> [About this exercise]
Check every line of the records below for the string "inputs" and copy the ones that have it.

> [Saved entries]
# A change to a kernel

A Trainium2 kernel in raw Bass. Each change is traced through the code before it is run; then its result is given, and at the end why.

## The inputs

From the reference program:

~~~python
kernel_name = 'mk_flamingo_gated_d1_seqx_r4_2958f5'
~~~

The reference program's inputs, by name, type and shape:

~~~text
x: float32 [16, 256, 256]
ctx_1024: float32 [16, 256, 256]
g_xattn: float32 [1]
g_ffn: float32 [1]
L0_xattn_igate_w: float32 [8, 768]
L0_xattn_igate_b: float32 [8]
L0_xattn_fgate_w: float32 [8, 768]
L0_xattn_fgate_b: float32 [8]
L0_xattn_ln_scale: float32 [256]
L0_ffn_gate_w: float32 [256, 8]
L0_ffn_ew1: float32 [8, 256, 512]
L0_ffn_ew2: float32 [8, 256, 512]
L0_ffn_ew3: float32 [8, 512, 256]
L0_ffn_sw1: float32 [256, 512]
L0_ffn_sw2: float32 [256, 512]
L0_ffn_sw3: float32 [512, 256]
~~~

> [Answer below]
## The inputs
The reference program's inputs, by name, type and shape:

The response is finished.